Gobblefest: Celebrating Local Music Since 1994

Twenty-three years, almost half my life, I’ve been involved in the Gobblefest music festival in one capacity or another.

A lot of people give me credit as founder of the festival but I don’t see myself that way – the festival happened and continues to happen because there was a need for it then and there is a need for it now.

For those of you who don’t know Gobblefest, it’s a music festival that happens every Thanksgiving in Cape Breton. Its objective has always been to inspire and celebrate: inspire young people to create their own music and express themselves and celebrate the music they create.

My initial involvement in Gobblefest and my continued involvement in the festival stems from my core belief that young people are Cape Breton’s greatest resource — and our greatest export. I believe young people don’t leave the island just because there are no “jawbs” but also because their ideas and vision are not valued – are in fact rejected. I saw and still see Gobblefest as a means of investing in our youth.

 

CJBU

Gobblefest, for better or worse, has existed without major government funding for most of its 23 years. The festival gets its core funding (and a great deal of its volunteer support) from Caper Radio (CJBU 107.3), CBU’s campus/community radio station which has recently gone FM. It’s a reciprocal relationship: CJBU gets exposure and a fundraising opportunity while the festival gets to happen.

Gobblefest, from its start, has run on the sweat, passion and energy of the volunteers who plan and run it, the musicians who play it and the audiences who attend it. Like my good friend Darryl MacKinnon (who deserves a lot of credit for keeping the festival going when no one else seemed to care), who didn’t sleep for 72 hours or something extreme like that during the first Gobblefest in 1994, exhausting himself to the point of hallucination.
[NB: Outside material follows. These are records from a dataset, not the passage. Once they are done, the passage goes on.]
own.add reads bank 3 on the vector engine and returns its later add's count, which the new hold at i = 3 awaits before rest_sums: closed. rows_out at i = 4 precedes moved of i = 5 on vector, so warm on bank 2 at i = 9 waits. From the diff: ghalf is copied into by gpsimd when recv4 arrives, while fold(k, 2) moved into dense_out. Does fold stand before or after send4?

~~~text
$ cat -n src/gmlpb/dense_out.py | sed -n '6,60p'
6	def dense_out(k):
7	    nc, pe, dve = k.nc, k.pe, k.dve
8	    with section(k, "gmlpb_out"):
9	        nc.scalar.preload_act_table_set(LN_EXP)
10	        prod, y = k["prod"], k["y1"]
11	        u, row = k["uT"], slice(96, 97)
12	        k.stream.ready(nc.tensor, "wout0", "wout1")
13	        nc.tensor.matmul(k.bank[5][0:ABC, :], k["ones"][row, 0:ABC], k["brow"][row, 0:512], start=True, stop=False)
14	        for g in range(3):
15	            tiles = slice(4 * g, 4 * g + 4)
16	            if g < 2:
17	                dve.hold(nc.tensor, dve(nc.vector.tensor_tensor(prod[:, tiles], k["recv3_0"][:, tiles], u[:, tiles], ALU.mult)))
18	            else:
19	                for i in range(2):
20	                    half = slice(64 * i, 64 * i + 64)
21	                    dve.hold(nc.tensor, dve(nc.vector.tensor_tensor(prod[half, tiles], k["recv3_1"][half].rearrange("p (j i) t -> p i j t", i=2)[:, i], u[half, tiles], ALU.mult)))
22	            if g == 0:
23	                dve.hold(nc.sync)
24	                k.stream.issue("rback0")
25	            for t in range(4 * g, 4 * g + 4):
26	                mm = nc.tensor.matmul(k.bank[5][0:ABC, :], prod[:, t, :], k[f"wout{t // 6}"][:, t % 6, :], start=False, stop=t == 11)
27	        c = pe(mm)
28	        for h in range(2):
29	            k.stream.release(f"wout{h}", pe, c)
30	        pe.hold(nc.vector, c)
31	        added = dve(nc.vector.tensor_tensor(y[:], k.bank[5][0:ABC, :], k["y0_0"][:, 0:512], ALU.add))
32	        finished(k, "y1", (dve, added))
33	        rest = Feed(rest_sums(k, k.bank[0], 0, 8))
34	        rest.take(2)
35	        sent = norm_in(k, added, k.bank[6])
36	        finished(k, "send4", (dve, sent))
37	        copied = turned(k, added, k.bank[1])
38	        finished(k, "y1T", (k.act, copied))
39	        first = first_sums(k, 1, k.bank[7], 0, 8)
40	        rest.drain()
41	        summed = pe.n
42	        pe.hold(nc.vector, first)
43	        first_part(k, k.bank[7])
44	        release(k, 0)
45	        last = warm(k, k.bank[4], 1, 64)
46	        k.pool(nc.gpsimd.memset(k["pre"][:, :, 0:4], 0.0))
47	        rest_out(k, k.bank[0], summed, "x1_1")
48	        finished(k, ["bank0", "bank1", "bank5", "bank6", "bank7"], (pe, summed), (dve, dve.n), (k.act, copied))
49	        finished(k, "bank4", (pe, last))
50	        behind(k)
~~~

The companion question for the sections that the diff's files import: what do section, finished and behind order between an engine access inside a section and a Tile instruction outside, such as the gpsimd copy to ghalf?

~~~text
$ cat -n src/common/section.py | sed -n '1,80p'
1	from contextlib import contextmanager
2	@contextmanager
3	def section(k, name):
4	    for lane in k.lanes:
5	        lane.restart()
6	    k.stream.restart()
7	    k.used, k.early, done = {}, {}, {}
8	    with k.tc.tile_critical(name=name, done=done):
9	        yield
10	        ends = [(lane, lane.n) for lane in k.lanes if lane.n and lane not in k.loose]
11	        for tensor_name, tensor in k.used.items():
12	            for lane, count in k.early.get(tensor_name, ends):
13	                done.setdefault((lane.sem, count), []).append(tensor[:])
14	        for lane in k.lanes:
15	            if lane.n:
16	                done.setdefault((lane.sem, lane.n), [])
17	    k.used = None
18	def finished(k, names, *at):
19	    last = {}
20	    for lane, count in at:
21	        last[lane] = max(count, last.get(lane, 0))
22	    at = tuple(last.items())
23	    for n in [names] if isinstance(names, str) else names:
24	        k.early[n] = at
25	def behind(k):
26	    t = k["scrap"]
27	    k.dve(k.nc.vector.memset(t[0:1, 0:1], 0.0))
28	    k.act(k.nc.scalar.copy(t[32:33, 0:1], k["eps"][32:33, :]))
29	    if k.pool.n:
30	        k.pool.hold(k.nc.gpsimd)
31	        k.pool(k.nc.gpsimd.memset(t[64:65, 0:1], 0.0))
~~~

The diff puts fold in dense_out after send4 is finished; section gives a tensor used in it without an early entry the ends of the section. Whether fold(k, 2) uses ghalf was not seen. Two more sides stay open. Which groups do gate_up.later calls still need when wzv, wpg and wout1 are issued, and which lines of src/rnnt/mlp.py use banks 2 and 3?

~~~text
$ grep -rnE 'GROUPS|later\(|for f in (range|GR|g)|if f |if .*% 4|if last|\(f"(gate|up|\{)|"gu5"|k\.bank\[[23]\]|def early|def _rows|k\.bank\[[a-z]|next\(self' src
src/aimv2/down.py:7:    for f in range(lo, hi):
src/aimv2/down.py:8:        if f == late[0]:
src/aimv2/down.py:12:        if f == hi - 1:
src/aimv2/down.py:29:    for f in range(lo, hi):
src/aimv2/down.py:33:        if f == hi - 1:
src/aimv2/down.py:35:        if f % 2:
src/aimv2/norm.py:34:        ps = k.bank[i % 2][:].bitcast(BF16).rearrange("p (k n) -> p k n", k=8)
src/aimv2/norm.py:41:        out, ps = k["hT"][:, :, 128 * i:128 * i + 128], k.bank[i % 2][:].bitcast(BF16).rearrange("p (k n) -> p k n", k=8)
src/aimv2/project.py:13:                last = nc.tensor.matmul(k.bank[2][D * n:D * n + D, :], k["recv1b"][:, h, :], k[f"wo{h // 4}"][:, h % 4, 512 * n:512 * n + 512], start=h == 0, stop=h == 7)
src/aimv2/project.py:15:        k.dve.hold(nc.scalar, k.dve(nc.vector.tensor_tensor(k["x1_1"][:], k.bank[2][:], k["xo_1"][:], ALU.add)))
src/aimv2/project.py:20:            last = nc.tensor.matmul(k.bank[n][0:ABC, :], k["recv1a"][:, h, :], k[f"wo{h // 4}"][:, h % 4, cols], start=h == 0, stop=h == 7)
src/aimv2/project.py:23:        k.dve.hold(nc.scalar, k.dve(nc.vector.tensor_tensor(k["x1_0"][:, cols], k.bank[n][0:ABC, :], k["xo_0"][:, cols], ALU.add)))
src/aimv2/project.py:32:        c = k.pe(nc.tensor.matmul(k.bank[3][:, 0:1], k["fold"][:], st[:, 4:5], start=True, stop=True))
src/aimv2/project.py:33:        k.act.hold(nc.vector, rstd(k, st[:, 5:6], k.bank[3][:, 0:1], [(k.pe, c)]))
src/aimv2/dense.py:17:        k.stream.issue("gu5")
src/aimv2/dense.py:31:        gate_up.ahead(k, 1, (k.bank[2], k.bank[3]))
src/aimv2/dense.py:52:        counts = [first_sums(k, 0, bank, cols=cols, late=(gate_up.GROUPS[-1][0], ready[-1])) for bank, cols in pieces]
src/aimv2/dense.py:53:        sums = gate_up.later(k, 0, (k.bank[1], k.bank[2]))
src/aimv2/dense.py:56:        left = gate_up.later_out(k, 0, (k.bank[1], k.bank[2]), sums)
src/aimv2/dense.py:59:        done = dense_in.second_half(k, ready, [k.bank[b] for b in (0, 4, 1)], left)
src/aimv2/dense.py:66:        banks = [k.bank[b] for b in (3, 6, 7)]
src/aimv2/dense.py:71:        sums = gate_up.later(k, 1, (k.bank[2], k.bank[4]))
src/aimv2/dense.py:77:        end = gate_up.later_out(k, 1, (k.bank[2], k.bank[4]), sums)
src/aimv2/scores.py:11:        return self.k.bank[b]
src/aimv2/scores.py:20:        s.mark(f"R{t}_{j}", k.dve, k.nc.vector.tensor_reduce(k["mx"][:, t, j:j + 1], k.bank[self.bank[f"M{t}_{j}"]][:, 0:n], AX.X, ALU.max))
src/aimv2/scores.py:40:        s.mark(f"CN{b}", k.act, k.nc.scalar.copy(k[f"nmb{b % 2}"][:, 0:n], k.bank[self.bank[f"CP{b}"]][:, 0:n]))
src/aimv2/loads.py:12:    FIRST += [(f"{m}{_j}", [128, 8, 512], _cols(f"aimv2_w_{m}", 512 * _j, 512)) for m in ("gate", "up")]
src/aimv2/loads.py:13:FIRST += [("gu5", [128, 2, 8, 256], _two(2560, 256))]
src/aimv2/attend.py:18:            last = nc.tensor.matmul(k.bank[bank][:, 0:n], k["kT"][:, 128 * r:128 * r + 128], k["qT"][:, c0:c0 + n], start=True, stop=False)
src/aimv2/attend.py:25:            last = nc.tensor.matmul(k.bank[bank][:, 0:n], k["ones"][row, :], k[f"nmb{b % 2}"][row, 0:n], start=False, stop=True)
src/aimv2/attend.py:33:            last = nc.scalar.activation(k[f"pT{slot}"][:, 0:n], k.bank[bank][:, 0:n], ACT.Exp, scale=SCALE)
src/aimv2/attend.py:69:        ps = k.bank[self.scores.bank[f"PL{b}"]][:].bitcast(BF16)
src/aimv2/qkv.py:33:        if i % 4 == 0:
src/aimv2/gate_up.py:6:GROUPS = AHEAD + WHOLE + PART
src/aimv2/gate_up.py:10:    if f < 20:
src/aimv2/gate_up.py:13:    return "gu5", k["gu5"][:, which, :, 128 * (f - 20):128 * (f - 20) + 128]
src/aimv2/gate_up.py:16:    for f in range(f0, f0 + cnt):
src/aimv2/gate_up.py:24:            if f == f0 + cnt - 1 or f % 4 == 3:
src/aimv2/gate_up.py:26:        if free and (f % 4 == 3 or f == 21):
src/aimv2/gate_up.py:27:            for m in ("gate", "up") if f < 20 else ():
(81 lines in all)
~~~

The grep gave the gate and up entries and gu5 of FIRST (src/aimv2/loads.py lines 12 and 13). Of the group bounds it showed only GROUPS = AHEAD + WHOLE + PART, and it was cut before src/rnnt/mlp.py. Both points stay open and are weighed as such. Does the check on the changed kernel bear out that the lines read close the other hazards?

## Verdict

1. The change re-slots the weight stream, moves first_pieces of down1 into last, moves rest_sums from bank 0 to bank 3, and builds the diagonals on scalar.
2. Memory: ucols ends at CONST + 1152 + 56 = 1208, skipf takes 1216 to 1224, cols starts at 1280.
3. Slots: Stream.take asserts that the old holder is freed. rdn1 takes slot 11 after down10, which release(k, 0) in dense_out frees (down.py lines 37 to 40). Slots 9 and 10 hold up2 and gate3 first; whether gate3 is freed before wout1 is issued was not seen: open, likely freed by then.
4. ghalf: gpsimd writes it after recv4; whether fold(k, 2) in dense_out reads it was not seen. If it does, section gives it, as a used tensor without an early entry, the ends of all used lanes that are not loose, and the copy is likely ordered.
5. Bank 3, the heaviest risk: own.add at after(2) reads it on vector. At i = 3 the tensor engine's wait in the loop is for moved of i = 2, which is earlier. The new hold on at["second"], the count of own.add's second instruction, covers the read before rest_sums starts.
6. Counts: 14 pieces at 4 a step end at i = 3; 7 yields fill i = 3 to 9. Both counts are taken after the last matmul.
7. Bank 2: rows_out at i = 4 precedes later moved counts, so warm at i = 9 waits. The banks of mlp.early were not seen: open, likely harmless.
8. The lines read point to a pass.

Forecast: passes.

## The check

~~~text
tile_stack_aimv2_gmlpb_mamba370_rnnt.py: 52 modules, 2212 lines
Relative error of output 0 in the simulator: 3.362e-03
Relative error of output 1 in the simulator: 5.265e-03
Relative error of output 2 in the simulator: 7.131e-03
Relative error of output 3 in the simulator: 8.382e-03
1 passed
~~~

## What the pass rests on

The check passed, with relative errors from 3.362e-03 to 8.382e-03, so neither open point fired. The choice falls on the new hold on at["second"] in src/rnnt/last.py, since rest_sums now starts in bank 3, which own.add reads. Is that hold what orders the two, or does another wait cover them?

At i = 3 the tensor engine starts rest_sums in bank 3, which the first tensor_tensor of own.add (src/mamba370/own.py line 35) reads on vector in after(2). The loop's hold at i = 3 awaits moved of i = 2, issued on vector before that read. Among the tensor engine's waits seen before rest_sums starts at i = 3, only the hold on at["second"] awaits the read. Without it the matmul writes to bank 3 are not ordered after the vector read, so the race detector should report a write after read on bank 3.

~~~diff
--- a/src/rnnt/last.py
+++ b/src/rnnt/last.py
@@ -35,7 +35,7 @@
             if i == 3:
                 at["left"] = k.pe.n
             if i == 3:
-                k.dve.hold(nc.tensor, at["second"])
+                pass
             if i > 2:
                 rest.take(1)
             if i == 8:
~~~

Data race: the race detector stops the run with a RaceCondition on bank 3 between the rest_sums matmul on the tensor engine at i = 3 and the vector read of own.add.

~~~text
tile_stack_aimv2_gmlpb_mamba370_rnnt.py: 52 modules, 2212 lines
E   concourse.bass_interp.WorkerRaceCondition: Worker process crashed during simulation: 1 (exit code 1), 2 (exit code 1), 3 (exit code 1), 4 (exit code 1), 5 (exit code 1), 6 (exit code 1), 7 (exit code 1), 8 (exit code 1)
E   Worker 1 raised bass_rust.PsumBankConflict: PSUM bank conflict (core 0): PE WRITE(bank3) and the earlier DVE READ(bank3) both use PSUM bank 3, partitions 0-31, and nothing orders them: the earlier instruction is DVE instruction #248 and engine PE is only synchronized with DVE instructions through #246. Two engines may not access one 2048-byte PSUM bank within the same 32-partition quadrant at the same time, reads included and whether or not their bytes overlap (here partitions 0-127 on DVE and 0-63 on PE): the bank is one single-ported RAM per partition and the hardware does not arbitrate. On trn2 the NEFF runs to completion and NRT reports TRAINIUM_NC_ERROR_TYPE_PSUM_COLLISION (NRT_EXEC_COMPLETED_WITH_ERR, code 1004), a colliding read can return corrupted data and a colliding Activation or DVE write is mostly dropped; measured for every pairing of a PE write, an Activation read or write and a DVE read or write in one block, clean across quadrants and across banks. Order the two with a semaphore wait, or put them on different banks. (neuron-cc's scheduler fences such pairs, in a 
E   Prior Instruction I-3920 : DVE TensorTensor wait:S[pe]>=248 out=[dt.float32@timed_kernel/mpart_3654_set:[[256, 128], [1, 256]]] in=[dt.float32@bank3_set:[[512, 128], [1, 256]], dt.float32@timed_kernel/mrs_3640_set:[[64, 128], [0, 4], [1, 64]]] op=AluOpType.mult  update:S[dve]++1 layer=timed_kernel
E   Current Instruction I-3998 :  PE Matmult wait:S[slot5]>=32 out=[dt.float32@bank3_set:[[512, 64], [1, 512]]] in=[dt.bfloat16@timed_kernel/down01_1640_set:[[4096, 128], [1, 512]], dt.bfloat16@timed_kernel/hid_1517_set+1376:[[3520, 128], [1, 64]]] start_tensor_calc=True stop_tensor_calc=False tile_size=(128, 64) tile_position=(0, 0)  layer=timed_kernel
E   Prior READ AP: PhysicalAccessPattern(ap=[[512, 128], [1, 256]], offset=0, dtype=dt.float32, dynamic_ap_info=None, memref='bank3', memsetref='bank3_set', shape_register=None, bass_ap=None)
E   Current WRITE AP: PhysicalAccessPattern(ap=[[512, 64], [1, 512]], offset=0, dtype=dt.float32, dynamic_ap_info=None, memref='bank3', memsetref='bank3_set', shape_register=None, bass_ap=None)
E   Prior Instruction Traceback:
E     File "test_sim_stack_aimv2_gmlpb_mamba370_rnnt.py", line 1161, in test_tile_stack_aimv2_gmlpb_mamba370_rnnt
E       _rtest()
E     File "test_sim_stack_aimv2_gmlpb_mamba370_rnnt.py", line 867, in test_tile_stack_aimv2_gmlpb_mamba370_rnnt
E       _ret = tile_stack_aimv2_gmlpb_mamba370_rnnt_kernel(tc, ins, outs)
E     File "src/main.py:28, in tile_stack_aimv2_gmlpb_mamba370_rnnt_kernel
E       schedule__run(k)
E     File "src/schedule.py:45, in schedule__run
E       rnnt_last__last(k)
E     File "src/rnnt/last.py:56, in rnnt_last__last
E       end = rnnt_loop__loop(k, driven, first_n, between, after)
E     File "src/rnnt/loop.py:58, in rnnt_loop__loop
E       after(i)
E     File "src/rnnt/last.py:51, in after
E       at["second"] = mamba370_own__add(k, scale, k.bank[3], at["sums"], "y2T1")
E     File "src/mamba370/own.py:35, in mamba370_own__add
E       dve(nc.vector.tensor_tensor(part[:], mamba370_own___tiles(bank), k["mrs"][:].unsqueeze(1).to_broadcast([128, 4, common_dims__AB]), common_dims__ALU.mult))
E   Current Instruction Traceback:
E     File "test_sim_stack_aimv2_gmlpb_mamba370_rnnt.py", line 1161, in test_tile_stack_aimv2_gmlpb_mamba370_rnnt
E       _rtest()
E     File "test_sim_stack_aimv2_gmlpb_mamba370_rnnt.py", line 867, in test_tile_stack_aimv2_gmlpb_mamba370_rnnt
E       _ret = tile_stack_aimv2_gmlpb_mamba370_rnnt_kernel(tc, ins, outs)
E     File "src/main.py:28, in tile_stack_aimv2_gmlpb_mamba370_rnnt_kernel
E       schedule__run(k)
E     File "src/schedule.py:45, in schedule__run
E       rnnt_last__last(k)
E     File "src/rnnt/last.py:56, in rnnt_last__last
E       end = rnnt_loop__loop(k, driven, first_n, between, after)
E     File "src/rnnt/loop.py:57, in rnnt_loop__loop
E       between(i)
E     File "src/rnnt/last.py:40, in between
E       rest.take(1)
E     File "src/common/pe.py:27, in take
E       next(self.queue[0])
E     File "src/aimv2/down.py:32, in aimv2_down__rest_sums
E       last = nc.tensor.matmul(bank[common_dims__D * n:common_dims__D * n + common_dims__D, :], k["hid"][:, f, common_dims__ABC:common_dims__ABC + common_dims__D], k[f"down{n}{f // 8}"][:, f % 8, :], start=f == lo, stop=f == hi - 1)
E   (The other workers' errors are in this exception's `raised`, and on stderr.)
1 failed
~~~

This year’s Gobblefest begins Friday October 6th at 5:00 PM with an acoustic, all-ages show at Smart Shop Place on Charlotte Street in Sydney featuring Jordan Francis, Bailey Shibinette, One Eye’d Eddie, Joe Costello, Tamarack and Gabrielle Papillon.

It moves that night to Governors on the Esplanade in Sydney, for a licensed show with The Camper Vans, Fire Valley Fire, The Jaynes and Outtacontroller.

Saturday will see an all-ages show at 3:00 PM at Undercurrent Youth Centre on Prince Street in Sydney featuring Kadima, New Draft, Ricochet, Born to Die in Berlin, The High Tide, Dazor and Pier 14.

Saturday night is a licensed gig at the legendary Upstairs Club on Ferry Street (in Sydney) starting at 10:30 PM and featuring 2Jr. (Riley Hill Band), Robot Orbison, Alright Already and Jessie Brown.

Gobblefest winds up on Sunday with an all-ages event at Atomic Records in Sydney River, starting at 4:00 PM and featuring Dazor and Jester.

 

Rod Gale

 

Graduate of St.FX University and Loyalist College, disciple of Father Jimmy Tompkins, cook and construction worker Rod Gale works out West but would love to work in Cape Breton. He loves his wife, believes in honor and justice (but not sacred cows) and refuses to kiss ass to get ahead.